So how do you do it?

 

[FeniX]

you have to rearrange the equation to make X the subject

 

[chanfky]

rearrange the equation??
wouldn't it then become x=log y?
but u can't integrate a log

 

[Lazarus]

You don't have to re-arrange anything.

Simply integrate it between x=0 and x=2.

Unless he typed out the question wrong (which seems to be the case, looking at the answer he gave).

 

[p00_p00]

Yeah it should be between y axis and y=2

 

[Lazarus]

In that case, you need to use some good old ingenuity.

Integrating a log is outside the scope of the 2u (and 3u) course, so forget about doing that.

Notice that the graph of y = e^x is a reflection of y = ln(x) in the line y = x.

Therefore, the area under y = ln(x) between y = 1 and y = 2 is the same as the area under y = e^x between x = 1 and x = 2.

So, simply integrate y = e^x between x = 1 and x = 2.

At least, that's how I would have done it. Not sure why the answer was cited as 2ln2 - 1.

 

[Morgues]

Originally posted by Lazarus


At least, that's how I would have done it. Not sure why the answer was cited as 2ln2 - 1.

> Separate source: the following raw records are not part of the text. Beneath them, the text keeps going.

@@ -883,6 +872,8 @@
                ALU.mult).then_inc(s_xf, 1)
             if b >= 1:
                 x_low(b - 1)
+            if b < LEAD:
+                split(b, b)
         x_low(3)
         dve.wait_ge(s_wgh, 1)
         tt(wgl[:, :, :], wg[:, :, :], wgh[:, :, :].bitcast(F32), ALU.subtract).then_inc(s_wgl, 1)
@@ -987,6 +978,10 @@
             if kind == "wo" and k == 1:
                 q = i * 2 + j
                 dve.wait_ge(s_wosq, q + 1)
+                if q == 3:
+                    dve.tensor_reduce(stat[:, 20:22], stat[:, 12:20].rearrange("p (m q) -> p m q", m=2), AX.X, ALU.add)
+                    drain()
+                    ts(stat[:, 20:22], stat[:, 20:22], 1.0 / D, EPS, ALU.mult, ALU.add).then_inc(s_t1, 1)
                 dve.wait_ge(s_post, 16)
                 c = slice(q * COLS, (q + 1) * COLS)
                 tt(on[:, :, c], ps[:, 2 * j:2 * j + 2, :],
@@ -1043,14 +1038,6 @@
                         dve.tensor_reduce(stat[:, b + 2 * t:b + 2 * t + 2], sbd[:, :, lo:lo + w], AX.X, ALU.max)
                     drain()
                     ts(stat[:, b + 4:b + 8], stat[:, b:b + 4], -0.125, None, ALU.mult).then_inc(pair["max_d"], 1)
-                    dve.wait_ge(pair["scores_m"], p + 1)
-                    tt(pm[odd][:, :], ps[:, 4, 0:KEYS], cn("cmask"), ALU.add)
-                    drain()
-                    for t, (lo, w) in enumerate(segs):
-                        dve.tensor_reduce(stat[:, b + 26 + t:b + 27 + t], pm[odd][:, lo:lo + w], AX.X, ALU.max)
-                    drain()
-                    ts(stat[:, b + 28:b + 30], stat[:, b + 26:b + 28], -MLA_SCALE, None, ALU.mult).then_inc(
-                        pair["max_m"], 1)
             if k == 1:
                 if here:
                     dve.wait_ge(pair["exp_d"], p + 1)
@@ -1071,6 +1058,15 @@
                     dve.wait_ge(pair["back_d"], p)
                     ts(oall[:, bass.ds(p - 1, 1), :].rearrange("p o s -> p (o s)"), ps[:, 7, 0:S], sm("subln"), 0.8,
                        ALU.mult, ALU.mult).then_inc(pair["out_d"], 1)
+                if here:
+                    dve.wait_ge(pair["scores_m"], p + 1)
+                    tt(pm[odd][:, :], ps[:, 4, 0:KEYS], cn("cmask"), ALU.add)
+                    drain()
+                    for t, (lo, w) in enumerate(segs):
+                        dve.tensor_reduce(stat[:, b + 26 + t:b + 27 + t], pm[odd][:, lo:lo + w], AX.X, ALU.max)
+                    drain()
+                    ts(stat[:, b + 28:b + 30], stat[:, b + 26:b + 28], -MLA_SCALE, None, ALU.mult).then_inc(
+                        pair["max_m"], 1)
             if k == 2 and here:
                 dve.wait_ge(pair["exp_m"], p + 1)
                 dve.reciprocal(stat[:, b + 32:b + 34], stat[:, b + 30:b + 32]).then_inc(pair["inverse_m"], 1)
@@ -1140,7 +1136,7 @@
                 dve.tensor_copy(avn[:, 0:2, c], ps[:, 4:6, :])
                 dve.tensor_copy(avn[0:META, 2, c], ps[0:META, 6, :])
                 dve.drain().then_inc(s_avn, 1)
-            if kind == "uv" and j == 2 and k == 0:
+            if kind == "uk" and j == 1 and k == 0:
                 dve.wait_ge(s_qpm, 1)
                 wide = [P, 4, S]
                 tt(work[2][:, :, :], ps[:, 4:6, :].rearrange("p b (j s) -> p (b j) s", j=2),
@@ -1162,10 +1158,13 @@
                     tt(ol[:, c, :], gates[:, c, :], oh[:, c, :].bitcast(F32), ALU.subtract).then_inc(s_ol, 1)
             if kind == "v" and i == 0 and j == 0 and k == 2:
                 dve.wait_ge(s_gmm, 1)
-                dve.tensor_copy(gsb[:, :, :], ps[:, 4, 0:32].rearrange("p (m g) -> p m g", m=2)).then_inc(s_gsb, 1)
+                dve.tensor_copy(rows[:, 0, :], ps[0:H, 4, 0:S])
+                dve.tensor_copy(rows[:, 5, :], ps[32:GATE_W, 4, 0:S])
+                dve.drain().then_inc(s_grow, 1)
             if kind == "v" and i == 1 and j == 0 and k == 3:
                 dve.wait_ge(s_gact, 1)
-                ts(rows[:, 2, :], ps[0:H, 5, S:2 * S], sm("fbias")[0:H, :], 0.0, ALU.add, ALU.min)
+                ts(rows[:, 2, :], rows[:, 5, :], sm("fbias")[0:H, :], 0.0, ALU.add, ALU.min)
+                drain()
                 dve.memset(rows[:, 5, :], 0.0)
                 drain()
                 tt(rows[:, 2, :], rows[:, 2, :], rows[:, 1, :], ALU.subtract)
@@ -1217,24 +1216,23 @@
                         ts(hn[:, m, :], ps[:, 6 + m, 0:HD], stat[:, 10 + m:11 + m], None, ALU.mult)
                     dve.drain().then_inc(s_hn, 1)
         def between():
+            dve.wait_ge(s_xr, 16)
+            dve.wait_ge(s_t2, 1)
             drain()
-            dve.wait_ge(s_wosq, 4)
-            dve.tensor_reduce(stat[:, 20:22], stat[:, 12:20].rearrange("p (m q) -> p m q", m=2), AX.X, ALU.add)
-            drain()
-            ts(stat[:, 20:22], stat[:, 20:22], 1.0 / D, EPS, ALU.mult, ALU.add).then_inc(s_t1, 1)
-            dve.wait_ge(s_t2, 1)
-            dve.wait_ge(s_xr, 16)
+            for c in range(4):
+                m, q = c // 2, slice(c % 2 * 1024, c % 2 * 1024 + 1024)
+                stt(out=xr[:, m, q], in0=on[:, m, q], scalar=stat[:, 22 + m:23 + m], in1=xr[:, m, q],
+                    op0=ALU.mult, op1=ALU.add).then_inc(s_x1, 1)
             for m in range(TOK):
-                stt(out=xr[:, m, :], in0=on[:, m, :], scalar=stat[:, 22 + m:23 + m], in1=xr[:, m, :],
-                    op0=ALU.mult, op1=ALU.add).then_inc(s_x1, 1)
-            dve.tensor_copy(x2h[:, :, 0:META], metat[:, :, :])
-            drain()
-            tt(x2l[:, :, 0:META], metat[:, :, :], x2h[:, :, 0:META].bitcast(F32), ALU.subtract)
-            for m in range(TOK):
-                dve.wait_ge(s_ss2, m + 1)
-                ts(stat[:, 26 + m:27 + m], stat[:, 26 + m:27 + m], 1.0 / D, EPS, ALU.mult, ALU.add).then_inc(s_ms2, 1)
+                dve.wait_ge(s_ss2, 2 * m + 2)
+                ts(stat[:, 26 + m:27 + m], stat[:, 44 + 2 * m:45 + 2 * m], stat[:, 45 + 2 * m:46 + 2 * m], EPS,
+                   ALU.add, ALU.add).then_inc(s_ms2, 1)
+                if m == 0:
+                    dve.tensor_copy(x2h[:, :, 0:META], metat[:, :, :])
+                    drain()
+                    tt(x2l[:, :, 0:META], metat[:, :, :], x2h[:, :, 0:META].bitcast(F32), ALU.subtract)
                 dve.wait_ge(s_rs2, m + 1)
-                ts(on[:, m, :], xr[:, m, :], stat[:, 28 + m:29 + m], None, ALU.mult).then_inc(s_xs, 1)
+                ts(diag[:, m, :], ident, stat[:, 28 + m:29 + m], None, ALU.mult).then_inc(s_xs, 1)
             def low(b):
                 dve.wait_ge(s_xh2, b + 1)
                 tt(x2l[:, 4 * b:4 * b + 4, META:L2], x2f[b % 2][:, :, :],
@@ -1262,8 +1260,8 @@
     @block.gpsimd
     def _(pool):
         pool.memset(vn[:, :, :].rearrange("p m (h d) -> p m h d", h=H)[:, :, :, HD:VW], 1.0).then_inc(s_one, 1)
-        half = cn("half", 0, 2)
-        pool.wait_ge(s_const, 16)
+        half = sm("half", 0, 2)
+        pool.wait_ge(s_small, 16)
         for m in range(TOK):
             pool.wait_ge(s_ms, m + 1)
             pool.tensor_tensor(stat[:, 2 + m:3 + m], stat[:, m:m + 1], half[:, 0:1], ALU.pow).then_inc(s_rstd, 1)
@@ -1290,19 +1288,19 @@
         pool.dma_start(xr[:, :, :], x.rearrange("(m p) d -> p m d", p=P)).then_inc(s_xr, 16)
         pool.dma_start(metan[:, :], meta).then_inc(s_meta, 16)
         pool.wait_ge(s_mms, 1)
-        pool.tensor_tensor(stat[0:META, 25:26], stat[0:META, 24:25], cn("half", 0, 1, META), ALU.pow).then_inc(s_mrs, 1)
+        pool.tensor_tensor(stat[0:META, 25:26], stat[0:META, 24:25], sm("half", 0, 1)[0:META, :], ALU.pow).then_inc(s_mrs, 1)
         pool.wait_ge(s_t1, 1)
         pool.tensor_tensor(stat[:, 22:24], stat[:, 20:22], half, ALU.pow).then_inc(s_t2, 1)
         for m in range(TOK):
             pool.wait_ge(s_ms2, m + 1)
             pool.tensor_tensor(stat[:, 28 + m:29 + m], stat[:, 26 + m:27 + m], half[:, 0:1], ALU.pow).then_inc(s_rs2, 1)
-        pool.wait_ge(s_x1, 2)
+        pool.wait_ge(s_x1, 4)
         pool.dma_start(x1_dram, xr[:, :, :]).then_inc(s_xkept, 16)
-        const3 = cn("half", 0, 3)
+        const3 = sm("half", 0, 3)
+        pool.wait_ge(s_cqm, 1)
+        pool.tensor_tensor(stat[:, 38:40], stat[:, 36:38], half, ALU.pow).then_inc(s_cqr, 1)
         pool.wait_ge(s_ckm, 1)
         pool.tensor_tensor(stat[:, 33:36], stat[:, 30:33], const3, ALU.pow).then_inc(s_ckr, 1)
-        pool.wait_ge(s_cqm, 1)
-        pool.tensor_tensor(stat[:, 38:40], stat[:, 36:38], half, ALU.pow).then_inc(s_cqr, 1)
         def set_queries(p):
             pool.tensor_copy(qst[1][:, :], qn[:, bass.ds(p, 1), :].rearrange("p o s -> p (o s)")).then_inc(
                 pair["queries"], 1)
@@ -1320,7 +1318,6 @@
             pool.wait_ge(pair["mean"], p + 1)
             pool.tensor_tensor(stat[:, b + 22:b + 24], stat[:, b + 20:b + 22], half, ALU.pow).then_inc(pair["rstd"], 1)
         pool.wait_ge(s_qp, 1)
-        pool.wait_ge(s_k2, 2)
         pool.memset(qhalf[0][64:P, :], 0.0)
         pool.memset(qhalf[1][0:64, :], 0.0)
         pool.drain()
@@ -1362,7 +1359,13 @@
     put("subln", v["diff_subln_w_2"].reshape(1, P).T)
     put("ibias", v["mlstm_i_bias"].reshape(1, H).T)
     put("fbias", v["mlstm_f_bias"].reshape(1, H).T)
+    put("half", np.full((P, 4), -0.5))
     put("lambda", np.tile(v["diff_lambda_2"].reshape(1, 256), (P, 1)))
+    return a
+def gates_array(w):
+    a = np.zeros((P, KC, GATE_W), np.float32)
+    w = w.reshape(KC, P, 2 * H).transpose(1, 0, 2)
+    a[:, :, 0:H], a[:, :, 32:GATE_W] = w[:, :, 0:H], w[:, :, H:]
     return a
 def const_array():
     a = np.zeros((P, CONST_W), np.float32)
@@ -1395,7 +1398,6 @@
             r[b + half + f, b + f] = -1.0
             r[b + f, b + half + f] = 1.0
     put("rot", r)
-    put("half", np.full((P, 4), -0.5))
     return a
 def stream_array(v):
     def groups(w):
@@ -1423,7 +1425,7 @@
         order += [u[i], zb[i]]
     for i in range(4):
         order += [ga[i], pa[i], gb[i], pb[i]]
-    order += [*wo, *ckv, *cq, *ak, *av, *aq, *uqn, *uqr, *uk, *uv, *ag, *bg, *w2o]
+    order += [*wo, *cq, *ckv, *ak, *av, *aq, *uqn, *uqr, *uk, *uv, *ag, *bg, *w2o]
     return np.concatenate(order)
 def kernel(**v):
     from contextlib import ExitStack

Laz wouldnt you do it this way.........ok you need the area encosed by e^x between y=2 and y=0

Now y=2 meets y=e^x at ln2........so you can construct a rectangle with width ln2 and height 2........so a rectangle with area of 2ln2

From this rectangle you need to deduct the area enclosed by e^x between x=ln2 and x=0 integral of e^x is e^x and this substituting of limits leads to e^ln2 - e^0 = 2-1 = 1

deducting this from area of rectangle is 2ln2 - 1

 

[Lazarus]

Oh, yeah.

I forgot about the other area on the LHS of the y-axis.

Listen to Morgues.